Below are the lines to check; count those holding the string "gelu" and give only the number.

++++ Input for this task

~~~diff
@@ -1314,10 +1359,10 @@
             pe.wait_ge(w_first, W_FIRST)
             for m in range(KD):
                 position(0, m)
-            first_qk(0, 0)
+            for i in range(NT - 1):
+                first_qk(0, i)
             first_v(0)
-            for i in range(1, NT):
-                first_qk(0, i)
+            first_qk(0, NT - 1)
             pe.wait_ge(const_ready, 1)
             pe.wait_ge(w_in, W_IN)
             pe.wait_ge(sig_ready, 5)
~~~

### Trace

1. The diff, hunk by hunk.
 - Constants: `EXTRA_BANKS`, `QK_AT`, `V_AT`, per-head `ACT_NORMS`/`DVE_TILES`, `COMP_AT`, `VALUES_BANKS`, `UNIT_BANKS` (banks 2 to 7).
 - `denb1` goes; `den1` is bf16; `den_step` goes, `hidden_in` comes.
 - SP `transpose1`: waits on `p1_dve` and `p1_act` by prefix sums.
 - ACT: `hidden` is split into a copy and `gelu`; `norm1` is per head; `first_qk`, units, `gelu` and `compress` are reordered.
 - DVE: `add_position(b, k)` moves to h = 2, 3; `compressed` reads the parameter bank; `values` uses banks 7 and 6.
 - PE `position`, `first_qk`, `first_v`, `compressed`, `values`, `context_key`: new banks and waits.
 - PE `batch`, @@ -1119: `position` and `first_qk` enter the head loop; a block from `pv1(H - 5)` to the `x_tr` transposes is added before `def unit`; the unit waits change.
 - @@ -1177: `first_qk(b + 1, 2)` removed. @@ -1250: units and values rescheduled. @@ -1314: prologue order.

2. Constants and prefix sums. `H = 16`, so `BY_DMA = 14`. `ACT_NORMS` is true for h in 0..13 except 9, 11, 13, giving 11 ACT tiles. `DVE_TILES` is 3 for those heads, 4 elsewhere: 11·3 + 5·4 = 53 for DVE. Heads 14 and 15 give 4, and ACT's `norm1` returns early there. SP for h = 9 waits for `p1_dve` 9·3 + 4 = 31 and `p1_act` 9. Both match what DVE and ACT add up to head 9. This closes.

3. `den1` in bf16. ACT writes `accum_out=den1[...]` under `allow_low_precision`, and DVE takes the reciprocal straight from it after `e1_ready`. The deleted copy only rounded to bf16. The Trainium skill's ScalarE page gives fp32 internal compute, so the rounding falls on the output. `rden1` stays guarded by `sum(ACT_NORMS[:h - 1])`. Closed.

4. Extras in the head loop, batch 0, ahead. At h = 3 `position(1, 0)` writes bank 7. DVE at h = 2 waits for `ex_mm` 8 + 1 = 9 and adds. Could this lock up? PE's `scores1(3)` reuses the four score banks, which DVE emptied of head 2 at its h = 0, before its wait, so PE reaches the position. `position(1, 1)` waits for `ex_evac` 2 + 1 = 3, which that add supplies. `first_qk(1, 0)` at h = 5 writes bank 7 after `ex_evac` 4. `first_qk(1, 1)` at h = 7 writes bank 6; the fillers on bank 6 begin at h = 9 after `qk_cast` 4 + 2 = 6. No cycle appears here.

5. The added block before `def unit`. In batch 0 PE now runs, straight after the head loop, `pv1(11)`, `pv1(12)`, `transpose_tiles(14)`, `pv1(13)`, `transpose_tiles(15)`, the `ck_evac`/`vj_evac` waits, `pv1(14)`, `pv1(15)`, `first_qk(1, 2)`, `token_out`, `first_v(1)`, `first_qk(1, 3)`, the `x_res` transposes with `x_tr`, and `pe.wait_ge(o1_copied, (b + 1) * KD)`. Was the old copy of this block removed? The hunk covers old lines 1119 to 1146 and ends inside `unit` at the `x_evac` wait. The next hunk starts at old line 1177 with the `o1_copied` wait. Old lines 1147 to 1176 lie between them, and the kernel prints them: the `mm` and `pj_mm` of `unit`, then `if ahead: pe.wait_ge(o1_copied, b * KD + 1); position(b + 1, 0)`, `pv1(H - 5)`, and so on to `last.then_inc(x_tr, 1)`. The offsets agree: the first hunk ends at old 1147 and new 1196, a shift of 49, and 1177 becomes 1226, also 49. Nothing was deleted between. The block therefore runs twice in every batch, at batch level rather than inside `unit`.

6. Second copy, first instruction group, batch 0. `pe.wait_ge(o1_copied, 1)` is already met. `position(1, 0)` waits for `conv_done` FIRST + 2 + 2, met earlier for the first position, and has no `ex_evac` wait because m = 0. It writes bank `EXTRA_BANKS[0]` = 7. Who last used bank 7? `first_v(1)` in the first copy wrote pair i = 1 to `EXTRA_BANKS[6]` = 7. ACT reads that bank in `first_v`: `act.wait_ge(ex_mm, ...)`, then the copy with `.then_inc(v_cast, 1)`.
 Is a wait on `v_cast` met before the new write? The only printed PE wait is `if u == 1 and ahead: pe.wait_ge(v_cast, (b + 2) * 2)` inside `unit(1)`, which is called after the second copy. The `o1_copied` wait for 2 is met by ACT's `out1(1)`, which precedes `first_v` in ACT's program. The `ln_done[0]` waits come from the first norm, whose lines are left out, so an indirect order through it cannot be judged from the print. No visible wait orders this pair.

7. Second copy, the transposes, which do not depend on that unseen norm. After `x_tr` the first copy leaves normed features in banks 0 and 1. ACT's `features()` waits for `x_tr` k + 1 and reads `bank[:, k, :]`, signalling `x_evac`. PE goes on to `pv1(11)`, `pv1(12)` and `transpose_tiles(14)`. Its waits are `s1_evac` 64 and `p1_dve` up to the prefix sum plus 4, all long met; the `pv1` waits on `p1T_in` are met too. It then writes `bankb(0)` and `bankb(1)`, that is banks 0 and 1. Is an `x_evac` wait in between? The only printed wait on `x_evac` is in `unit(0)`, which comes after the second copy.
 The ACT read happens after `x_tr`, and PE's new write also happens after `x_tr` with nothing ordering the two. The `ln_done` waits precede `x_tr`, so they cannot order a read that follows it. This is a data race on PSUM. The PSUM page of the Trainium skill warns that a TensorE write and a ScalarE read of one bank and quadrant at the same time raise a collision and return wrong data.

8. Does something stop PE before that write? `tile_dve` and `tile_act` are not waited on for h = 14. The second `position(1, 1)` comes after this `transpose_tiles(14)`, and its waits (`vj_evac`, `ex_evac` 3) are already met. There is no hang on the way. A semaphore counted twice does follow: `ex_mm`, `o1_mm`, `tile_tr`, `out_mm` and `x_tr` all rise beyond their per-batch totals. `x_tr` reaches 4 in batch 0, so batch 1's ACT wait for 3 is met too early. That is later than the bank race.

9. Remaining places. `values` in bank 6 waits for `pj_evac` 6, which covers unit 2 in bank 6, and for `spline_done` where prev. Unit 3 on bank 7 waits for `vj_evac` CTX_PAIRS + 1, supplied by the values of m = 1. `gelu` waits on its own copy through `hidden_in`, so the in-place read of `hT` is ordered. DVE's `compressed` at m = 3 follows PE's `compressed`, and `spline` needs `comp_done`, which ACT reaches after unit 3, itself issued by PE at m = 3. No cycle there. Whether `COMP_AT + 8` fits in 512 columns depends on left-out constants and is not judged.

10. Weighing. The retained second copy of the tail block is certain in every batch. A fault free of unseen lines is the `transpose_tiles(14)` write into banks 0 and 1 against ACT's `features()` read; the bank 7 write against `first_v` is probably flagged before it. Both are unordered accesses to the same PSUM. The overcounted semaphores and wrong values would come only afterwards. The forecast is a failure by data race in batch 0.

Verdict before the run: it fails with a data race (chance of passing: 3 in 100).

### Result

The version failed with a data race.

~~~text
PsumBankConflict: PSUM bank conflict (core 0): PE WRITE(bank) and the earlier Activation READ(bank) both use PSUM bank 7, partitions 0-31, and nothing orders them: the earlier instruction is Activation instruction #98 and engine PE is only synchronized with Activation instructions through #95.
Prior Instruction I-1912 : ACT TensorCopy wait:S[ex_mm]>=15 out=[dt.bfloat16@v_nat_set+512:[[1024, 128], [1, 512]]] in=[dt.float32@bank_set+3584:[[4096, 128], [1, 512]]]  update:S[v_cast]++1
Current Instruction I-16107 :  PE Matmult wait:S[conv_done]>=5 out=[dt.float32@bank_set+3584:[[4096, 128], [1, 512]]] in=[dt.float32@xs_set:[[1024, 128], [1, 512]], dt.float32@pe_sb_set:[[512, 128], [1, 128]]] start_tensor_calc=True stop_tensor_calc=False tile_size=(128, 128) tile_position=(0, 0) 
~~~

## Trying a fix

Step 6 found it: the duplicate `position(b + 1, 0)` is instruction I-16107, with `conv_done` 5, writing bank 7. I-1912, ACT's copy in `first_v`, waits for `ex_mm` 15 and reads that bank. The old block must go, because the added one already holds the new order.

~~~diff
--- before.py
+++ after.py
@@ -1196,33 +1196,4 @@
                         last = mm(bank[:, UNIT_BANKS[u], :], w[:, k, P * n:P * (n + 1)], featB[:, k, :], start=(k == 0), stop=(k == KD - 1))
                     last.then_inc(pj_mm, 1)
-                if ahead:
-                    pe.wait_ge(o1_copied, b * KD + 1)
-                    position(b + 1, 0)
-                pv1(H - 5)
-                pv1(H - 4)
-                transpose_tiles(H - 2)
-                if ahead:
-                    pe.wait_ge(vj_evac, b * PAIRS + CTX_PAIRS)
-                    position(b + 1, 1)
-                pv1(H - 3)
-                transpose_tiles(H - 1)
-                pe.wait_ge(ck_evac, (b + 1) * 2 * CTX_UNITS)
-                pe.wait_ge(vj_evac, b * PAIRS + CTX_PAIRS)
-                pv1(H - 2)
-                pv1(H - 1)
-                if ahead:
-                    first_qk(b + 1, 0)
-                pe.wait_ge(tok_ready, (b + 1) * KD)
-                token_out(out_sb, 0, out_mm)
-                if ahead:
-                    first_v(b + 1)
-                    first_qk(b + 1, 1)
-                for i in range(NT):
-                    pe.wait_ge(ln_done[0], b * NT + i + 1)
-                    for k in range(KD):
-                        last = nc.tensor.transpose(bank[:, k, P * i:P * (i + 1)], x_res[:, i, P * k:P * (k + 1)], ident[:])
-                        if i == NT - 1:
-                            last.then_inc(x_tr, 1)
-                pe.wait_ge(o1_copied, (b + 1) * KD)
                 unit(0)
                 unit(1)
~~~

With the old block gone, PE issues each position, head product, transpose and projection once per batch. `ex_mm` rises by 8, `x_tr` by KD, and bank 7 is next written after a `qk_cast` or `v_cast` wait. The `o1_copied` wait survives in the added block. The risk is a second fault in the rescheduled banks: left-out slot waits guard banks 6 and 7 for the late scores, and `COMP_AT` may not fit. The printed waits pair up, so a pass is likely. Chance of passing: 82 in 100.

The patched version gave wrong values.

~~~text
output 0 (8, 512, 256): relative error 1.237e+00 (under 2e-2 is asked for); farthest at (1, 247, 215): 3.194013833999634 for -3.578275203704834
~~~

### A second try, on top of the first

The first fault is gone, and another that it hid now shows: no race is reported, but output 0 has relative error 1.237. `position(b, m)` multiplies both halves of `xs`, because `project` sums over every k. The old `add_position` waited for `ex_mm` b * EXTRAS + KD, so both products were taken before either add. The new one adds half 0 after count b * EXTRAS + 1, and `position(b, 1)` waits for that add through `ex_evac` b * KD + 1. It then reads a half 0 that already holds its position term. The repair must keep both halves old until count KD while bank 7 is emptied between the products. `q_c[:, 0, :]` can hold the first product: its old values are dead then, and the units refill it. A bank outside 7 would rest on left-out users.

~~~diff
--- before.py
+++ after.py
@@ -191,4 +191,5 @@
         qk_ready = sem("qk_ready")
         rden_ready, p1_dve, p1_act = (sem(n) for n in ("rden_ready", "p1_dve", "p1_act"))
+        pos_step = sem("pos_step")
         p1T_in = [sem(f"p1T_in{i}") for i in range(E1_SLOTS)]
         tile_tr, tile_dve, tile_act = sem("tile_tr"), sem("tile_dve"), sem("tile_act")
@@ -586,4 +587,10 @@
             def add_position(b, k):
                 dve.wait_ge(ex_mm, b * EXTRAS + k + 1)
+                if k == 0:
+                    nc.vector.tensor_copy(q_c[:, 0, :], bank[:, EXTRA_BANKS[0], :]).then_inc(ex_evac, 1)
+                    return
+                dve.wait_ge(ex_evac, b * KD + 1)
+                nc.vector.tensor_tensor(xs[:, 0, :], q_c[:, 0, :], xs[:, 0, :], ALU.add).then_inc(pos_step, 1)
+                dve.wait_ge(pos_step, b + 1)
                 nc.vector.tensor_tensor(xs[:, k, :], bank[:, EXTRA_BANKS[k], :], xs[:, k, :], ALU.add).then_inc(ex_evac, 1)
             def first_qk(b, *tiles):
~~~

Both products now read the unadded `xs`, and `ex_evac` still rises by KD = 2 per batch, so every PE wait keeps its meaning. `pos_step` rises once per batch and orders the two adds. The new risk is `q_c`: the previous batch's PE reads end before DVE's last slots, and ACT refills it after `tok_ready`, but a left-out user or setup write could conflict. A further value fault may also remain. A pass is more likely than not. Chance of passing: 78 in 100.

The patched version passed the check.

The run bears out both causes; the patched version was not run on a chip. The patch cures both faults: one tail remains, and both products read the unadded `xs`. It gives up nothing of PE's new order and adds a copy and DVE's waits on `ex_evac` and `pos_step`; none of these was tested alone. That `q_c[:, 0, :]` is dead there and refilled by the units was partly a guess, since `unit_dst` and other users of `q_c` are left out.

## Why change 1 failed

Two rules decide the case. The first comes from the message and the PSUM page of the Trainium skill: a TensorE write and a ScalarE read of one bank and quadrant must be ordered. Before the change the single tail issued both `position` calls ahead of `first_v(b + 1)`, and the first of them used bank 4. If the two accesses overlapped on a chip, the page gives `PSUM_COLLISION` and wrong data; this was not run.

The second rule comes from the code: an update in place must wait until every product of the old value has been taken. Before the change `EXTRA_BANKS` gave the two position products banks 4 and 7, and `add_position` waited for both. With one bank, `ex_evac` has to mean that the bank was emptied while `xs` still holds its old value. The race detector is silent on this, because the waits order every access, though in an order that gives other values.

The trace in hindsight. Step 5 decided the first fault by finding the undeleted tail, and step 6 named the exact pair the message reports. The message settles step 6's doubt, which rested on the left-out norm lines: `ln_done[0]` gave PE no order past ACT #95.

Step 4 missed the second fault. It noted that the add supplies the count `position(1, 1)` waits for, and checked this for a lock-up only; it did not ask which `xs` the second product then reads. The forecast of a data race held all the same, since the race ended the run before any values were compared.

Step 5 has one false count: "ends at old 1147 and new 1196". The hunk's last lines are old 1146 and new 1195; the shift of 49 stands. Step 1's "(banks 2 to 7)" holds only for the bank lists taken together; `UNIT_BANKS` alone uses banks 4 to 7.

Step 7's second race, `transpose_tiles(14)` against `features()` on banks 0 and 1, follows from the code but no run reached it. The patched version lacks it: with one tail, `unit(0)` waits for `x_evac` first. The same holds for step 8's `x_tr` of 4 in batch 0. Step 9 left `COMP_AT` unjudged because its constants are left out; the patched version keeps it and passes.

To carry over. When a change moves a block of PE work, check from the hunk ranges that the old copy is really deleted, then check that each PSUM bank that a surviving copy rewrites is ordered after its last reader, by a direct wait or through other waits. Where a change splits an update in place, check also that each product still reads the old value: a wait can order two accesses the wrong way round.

++++++++

> **Solution for this problem**
2